§ **Instructions to follow**
A complete answer lists every line of the material where the string "xcount" occurs.

§ **Materials provided**
————
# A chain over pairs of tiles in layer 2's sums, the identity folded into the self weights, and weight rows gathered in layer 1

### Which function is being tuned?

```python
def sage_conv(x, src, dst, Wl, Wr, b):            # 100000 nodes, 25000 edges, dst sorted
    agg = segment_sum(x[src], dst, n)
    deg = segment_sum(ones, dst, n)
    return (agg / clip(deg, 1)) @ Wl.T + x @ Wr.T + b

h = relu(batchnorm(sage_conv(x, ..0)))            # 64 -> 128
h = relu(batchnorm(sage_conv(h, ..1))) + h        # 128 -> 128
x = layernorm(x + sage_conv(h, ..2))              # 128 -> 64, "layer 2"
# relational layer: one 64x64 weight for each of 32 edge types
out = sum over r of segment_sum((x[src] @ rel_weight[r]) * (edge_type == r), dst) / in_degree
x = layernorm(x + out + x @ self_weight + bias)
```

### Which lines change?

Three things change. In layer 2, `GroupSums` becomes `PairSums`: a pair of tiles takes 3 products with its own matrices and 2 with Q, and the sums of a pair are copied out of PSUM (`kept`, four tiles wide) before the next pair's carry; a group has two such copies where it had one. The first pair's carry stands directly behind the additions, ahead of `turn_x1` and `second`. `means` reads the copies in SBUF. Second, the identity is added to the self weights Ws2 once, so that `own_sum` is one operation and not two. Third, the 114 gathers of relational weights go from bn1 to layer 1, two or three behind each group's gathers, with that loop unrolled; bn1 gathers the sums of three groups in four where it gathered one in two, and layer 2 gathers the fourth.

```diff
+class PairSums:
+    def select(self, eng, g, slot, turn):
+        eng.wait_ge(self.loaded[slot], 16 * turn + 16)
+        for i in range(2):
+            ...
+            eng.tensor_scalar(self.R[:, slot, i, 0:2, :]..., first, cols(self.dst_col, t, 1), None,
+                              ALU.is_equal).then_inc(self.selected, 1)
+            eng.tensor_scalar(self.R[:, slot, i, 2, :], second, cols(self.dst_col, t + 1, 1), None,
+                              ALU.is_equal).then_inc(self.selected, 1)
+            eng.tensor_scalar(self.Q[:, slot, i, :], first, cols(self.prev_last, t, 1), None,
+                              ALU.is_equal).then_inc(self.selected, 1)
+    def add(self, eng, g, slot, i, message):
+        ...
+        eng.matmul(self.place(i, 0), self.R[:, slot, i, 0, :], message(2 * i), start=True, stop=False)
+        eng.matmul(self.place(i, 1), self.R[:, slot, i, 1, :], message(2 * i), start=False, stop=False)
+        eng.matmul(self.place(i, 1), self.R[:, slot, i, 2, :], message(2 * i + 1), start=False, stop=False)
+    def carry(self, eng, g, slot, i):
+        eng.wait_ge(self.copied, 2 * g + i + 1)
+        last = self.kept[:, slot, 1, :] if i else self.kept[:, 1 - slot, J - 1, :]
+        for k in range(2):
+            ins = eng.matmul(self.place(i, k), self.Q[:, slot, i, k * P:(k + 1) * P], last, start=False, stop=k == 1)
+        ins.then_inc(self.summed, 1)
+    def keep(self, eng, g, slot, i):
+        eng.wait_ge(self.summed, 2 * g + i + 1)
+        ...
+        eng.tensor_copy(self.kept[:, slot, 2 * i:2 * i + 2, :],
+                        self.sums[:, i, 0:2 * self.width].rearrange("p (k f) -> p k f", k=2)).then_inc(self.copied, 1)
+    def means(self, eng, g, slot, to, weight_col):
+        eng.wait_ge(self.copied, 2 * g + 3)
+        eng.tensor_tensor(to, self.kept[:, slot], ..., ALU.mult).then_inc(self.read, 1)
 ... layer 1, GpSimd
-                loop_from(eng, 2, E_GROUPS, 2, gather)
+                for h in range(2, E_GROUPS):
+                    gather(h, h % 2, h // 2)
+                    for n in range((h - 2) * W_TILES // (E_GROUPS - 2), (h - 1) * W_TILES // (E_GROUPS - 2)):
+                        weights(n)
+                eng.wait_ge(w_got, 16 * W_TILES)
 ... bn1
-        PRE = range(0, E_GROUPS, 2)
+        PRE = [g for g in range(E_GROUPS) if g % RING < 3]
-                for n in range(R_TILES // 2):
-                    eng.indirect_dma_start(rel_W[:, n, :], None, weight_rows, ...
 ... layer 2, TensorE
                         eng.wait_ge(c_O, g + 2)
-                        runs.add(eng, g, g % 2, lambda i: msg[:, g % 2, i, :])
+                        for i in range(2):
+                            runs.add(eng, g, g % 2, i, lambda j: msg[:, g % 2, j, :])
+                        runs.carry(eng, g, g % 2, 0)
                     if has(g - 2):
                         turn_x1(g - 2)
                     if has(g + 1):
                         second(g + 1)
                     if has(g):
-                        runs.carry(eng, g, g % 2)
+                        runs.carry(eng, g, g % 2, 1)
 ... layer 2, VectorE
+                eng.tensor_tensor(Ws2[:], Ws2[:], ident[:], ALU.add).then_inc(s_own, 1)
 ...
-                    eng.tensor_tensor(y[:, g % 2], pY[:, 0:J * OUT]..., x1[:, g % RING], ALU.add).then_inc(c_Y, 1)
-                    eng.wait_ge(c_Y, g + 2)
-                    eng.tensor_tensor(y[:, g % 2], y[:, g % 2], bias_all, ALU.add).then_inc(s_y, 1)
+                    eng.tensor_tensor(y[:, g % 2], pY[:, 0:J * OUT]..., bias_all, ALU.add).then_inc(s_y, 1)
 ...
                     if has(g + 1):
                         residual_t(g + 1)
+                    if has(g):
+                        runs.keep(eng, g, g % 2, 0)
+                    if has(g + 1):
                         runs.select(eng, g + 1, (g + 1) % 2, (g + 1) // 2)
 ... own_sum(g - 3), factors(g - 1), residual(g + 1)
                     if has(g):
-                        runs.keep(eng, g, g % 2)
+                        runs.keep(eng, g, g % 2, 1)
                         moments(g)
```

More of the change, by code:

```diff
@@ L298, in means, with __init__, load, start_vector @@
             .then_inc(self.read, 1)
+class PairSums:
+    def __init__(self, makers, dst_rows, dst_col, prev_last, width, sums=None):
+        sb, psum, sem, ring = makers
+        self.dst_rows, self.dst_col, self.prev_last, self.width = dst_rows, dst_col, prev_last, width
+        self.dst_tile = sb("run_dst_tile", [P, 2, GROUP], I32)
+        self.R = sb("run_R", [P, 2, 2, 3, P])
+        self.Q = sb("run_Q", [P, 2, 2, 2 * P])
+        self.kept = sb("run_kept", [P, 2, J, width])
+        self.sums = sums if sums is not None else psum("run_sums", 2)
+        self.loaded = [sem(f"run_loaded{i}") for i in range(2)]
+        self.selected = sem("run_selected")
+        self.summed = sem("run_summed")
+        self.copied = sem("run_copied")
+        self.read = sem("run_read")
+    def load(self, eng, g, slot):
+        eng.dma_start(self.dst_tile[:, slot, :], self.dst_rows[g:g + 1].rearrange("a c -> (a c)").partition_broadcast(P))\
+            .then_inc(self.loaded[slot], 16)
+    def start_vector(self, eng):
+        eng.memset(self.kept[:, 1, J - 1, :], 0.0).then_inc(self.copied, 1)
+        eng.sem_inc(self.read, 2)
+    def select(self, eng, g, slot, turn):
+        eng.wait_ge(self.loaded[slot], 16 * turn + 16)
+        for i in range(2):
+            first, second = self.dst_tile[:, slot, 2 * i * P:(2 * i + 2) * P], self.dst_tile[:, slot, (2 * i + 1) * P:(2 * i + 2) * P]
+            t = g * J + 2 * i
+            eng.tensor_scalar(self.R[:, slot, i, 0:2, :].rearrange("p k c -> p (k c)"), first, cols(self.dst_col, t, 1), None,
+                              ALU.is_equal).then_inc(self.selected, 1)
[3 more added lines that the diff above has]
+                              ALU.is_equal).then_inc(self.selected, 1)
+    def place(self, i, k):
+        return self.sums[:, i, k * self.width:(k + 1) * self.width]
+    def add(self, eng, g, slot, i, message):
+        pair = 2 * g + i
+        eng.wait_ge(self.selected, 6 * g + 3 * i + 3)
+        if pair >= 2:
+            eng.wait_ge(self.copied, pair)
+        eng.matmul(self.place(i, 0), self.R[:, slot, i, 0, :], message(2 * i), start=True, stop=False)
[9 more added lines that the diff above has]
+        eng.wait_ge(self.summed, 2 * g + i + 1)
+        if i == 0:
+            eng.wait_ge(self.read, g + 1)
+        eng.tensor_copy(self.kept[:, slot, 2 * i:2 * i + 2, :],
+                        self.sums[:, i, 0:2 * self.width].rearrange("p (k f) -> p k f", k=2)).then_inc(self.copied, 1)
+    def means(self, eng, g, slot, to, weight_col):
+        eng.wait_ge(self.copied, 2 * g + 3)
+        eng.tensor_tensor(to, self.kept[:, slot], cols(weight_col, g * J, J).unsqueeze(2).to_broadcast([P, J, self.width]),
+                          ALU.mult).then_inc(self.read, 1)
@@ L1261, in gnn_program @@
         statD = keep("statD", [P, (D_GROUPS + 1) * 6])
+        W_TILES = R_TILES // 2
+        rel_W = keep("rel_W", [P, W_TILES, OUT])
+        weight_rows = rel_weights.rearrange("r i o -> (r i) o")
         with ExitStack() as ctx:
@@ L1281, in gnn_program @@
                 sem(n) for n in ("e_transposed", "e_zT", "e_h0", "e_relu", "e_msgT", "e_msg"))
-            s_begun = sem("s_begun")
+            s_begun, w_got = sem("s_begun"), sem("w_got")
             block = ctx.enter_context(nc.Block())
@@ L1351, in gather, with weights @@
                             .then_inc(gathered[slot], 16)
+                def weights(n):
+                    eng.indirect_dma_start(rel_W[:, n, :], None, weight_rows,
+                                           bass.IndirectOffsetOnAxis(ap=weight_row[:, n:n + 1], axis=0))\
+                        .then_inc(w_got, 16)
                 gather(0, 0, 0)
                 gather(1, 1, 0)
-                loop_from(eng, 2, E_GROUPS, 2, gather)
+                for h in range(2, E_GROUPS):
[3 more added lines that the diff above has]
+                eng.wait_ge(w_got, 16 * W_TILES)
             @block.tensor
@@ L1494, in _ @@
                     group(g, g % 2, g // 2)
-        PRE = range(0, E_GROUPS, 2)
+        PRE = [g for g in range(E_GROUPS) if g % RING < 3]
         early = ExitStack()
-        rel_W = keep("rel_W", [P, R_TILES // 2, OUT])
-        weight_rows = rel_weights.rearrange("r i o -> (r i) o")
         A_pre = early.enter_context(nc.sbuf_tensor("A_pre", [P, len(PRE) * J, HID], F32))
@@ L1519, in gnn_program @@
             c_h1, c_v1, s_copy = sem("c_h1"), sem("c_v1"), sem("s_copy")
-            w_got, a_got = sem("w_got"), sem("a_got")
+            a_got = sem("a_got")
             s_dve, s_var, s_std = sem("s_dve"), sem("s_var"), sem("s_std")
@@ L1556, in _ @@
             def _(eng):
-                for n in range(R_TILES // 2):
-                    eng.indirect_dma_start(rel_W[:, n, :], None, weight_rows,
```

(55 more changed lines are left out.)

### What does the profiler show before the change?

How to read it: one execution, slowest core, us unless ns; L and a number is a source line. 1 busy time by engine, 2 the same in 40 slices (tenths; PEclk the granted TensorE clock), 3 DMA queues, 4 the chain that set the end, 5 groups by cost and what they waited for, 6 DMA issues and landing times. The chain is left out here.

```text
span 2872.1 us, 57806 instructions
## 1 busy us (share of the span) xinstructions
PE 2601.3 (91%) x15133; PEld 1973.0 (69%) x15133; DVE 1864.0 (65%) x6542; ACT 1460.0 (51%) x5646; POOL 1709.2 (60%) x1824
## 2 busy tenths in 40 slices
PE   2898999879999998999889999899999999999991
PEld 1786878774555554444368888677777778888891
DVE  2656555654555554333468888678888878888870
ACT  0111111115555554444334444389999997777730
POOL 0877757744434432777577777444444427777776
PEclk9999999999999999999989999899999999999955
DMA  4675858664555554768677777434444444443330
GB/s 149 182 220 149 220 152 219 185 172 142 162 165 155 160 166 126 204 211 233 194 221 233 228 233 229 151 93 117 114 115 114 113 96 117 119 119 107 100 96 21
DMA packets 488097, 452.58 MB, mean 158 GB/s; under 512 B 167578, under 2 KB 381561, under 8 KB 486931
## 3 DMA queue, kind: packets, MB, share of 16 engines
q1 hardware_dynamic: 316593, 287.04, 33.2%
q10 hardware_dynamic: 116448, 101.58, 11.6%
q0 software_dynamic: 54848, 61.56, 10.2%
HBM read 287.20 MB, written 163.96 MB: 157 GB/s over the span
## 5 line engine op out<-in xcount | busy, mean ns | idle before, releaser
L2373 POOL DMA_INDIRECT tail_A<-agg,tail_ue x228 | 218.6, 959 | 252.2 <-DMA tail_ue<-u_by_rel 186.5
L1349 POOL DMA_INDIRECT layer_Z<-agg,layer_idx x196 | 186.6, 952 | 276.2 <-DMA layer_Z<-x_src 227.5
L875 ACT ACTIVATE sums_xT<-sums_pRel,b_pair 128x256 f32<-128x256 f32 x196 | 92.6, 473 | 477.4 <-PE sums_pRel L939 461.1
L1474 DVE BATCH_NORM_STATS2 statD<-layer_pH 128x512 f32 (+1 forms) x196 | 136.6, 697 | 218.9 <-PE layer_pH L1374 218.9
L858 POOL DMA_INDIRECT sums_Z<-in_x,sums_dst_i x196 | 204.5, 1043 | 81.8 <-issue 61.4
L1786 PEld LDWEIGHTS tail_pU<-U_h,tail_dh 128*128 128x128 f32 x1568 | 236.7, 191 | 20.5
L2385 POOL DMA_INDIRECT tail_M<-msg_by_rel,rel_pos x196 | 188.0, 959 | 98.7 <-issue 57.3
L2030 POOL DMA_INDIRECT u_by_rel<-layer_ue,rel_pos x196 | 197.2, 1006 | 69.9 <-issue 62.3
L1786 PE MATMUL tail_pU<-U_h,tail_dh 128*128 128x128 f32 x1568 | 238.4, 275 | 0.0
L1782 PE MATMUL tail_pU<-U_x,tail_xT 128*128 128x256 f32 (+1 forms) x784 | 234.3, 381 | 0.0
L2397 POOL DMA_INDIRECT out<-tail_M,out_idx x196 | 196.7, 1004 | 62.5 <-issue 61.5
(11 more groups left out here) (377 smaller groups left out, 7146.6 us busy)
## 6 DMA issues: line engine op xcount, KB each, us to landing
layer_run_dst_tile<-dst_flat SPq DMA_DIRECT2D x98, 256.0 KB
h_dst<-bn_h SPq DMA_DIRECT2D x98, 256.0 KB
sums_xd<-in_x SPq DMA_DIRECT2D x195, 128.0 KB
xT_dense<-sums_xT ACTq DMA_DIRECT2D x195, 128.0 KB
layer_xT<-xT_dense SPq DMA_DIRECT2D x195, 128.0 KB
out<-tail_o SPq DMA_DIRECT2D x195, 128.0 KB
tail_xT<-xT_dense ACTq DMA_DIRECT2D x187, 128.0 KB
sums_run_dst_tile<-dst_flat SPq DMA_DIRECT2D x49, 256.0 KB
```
————
§ **Answer section**
## 5 line engine op out<-in xcount | busy, mean ns | idle before, releaser
## 6 DMA issues: line engine op xcount, KB each, us to landing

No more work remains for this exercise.